(Records from a data collection)
++++
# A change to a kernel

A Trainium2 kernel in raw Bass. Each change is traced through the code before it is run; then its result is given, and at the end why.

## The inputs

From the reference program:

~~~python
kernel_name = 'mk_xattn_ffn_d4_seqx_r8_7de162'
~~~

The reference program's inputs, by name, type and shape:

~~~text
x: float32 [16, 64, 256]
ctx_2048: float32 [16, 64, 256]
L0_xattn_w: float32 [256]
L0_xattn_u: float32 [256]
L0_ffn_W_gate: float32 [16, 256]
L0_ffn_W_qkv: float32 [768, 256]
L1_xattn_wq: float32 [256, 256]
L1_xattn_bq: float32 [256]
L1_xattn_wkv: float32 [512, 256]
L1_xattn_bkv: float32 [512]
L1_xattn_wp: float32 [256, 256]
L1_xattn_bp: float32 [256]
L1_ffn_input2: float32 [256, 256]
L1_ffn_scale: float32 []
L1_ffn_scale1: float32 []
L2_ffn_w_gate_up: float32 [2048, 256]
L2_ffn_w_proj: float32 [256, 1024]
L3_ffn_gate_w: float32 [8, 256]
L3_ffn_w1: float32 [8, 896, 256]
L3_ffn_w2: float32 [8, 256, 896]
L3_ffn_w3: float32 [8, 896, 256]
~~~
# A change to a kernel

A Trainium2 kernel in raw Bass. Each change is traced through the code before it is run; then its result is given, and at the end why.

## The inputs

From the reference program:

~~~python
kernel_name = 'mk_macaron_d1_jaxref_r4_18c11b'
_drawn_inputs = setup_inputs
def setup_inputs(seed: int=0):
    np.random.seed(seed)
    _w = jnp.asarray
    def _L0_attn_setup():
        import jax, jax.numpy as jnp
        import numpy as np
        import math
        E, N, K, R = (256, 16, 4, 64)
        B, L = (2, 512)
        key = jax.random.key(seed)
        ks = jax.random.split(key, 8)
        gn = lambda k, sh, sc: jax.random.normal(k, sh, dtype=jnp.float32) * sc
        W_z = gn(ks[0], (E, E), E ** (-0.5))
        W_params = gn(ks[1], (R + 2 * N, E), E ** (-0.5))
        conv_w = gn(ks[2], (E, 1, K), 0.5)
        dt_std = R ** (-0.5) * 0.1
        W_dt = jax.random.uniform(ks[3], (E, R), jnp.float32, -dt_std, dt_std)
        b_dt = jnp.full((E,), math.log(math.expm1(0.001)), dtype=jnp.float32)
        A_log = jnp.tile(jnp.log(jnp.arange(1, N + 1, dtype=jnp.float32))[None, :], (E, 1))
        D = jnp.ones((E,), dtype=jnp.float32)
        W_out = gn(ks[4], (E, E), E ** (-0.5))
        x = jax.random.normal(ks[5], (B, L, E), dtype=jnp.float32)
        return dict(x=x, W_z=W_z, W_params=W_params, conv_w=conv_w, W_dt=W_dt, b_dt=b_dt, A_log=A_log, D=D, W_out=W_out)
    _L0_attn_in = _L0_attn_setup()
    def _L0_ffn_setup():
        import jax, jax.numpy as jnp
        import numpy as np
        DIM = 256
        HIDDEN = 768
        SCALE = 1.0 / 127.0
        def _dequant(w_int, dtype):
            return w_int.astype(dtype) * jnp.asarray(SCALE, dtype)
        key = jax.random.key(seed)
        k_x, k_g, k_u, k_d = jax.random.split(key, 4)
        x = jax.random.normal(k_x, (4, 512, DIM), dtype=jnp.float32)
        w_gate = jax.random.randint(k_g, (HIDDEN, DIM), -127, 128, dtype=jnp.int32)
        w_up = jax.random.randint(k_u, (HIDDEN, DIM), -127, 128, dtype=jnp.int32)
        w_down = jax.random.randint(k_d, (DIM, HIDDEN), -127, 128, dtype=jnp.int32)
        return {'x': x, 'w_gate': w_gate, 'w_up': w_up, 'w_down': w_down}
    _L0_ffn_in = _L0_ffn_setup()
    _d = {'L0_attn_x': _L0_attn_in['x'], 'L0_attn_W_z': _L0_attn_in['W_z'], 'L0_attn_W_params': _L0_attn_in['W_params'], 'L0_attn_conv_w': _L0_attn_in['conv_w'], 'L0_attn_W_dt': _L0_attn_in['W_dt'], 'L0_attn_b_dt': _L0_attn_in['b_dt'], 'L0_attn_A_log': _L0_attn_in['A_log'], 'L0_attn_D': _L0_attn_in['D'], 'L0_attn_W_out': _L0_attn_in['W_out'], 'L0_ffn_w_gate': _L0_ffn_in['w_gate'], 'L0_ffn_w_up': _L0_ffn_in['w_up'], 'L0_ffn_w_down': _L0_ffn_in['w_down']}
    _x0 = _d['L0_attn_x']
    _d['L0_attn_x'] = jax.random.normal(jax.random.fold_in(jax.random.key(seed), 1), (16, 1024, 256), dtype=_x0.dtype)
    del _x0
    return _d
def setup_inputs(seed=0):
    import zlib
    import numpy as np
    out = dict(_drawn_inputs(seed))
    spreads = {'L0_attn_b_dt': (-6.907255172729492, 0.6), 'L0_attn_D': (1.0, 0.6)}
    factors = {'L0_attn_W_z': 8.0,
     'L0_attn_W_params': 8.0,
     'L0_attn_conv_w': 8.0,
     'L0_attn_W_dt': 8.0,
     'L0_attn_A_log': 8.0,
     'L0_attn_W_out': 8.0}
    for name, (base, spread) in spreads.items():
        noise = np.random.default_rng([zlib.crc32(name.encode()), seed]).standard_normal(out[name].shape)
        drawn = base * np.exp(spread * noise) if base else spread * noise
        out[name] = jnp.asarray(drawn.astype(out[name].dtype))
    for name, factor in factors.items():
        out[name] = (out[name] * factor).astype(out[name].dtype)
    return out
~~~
++++
The output must consist solely of the lines from the first line of the records through the line containing "L0_ffn_W_gate: float32 [16, 256]", reproduced exactly.

# A change to a kernel

A Trainium2 kernel in raw Bass. Each change is traced through the code before it is run; then its result is given, and at the end why.

## The inputs

From the reference program:

~~~python
kernel_name = 'mk_xattn_ffn_d4_seqx_r8_7de162'
~~~

The reference program's inputs, by name, type and shape:

~~~text
x: float32 [16, 64, 256]
ctx_2048: float32 [16, 64, 256]
L0_xattn_w: float32 [256]
L0_xattn_u: float32 [256]
L0_ffn_W_gate: float32 [16, 256]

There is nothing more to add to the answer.